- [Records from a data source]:
################
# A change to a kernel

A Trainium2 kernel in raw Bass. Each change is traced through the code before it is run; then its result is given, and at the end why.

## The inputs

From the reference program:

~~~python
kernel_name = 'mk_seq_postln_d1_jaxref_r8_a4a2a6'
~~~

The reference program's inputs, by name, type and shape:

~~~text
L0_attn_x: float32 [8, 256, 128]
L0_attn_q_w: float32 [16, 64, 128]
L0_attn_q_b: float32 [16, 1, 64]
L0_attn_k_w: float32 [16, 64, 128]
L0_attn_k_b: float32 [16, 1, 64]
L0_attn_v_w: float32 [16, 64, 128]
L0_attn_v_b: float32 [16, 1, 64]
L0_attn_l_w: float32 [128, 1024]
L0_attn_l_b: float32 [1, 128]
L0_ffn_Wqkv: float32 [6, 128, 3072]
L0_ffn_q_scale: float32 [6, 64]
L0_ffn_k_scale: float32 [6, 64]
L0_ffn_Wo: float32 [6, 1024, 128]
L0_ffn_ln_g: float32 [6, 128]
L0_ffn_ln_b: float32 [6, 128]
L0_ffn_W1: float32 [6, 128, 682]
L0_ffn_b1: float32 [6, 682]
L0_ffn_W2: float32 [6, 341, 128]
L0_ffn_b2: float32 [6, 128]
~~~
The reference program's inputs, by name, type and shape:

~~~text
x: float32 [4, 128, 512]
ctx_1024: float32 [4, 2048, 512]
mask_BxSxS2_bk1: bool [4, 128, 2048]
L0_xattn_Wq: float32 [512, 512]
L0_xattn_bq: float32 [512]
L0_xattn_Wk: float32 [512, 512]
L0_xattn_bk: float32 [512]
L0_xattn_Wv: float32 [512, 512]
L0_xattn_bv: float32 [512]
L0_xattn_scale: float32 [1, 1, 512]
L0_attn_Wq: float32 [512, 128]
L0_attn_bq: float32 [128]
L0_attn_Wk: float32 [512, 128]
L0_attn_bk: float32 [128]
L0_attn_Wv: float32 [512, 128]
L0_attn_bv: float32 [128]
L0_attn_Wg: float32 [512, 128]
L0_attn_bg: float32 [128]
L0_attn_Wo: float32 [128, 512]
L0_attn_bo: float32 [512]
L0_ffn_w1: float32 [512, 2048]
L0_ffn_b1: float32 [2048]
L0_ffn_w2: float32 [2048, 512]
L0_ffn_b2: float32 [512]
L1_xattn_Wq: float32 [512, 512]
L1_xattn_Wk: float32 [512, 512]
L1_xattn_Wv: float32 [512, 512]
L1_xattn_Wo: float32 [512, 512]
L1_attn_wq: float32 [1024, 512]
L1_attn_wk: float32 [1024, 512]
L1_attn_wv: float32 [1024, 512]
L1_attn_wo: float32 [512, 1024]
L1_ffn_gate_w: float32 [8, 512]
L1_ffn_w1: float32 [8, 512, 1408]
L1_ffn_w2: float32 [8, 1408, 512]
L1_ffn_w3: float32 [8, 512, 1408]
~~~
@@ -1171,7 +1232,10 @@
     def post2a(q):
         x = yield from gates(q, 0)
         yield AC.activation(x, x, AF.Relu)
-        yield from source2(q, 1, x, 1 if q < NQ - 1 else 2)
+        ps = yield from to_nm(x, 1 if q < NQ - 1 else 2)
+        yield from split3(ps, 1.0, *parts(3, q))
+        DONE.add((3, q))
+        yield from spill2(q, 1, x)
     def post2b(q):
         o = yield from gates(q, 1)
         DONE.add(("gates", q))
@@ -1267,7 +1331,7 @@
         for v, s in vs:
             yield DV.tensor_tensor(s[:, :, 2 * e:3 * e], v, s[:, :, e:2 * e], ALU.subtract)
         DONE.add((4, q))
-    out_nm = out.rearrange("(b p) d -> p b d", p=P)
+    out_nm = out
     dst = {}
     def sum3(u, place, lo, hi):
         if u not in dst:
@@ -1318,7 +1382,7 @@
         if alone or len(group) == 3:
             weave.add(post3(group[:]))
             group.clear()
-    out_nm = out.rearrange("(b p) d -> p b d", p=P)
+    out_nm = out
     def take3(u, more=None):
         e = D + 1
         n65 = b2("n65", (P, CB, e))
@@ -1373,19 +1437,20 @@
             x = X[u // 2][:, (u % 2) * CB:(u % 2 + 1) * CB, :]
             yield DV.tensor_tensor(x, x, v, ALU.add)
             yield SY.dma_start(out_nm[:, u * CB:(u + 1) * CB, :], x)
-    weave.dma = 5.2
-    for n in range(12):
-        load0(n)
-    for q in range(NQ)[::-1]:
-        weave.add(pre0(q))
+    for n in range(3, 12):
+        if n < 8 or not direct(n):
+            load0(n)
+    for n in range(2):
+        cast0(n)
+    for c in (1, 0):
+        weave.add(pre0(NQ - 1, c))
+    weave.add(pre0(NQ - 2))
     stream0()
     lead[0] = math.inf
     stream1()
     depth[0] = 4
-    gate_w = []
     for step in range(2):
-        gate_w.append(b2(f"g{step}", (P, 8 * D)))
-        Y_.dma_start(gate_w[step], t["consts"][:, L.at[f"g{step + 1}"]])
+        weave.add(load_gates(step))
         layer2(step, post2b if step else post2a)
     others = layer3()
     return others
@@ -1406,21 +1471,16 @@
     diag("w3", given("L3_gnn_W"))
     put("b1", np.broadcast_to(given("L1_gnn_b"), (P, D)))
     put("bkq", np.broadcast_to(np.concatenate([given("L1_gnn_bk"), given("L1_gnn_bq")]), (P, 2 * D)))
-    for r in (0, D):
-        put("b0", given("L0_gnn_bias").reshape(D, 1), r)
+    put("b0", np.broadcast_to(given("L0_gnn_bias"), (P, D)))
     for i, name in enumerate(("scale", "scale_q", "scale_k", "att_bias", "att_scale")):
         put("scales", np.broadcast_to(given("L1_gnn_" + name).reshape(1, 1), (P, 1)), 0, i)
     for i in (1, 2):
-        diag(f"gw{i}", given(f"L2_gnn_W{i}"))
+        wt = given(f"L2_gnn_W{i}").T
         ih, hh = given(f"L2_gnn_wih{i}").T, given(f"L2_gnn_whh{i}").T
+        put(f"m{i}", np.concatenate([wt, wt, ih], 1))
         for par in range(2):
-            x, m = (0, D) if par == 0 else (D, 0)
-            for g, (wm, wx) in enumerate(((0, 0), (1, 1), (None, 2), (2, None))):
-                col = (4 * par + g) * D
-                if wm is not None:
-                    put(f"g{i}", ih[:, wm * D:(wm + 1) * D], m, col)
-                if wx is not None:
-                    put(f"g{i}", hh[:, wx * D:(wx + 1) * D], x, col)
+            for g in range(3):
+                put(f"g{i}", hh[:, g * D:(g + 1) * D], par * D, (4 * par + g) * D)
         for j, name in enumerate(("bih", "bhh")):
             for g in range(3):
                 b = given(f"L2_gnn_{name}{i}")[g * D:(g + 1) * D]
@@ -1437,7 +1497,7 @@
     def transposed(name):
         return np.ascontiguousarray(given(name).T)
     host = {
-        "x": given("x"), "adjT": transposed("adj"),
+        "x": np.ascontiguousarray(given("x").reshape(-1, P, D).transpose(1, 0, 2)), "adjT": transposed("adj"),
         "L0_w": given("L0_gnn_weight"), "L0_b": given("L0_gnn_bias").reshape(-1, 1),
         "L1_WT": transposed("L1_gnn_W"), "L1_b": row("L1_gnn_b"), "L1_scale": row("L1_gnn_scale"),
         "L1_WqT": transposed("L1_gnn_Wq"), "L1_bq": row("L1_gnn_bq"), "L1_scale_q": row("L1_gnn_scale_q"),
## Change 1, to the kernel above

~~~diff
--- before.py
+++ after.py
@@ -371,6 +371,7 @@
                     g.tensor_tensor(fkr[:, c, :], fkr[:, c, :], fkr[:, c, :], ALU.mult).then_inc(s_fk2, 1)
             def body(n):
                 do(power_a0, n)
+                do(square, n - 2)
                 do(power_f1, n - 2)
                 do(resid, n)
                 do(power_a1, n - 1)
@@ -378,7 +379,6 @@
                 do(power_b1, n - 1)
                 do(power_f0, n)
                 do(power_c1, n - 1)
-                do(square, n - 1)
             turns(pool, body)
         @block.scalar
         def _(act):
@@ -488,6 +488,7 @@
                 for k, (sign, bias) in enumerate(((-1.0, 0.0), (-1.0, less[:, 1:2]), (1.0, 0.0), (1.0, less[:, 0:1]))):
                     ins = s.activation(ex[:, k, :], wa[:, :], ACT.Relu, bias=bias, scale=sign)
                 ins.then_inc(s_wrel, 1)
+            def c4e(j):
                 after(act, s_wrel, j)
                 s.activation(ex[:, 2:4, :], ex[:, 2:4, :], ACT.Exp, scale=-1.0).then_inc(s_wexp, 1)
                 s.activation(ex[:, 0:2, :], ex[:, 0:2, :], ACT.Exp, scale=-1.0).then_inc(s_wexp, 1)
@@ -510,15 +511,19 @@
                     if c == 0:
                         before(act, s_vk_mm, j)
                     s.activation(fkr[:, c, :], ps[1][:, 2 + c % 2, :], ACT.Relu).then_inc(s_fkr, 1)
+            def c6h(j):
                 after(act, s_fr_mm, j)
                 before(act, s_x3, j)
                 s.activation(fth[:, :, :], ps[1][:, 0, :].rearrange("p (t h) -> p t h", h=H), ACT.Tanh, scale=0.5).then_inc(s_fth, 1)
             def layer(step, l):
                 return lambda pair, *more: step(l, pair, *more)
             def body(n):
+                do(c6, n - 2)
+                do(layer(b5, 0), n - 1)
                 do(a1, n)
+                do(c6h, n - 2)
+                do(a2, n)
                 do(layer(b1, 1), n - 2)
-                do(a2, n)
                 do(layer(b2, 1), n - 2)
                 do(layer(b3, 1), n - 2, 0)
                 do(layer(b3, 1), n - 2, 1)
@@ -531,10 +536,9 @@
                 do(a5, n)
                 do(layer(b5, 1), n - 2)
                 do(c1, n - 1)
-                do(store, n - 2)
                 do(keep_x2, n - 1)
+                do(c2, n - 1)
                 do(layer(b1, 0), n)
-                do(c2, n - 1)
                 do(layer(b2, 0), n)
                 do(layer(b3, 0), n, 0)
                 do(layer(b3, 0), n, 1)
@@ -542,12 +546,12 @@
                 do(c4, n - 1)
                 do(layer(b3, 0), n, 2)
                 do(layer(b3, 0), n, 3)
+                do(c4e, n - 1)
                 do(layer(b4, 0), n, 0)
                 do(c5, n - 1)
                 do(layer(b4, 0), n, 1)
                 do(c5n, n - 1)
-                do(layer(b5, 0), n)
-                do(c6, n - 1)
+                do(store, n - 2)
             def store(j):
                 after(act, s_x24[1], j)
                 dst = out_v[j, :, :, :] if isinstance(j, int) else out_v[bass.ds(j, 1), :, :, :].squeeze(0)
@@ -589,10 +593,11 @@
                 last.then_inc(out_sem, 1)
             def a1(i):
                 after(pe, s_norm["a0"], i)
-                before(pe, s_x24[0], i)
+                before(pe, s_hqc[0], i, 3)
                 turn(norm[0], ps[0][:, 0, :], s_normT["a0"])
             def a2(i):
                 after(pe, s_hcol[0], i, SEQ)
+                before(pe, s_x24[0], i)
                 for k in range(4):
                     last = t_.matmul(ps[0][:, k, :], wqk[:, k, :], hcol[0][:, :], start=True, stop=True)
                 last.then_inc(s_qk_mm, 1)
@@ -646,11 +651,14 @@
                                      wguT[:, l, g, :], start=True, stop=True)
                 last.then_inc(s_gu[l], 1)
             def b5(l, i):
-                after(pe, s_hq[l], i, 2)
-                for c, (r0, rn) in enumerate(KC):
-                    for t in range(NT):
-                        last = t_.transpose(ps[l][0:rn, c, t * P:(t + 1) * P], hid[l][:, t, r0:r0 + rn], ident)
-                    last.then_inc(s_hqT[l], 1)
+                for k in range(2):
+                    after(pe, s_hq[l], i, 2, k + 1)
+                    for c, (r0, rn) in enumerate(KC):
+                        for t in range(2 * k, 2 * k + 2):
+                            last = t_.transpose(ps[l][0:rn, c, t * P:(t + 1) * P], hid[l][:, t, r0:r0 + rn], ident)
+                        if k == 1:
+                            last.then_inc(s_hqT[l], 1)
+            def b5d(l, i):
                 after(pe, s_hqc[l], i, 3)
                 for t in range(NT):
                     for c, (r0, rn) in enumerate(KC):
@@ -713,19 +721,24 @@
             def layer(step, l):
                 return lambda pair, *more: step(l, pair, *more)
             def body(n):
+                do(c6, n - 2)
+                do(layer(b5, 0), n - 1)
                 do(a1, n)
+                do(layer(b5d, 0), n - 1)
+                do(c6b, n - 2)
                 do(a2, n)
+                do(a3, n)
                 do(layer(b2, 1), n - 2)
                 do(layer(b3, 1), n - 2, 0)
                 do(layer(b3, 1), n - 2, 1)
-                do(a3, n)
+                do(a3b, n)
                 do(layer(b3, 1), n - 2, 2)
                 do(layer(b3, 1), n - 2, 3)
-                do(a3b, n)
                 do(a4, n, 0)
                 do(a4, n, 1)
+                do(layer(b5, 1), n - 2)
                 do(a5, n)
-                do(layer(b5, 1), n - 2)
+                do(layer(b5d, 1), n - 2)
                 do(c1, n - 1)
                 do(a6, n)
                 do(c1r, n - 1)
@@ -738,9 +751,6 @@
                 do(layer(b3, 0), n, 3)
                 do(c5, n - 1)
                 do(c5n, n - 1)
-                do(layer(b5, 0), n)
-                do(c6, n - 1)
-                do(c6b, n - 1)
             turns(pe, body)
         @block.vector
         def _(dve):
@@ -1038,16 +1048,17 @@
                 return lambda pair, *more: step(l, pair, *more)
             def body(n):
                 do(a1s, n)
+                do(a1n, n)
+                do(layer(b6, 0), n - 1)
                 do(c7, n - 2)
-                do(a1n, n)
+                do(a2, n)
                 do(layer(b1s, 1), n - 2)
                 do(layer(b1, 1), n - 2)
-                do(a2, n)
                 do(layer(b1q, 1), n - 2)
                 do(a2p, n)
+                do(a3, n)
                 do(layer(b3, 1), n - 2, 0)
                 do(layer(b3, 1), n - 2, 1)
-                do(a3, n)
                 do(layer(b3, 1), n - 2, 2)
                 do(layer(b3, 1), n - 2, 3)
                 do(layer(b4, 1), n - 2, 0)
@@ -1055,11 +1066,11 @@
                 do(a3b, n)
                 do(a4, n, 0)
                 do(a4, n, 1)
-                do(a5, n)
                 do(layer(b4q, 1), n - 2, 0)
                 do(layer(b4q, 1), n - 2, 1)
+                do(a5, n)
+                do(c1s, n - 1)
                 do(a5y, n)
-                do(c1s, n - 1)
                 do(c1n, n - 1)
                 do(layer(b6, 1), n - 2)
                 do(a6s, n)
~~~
################
- [Goal of the exercise]:
Read the entries above, then pull out the lines that include "True".

- [Task response]:
                     last = t_.matmul(ps[0][:, k, :], wqk[:, k, :], hcol[0][:, :], start=True, stop=True)
                                      wguT[:, l, g, :], start=True, stop=True)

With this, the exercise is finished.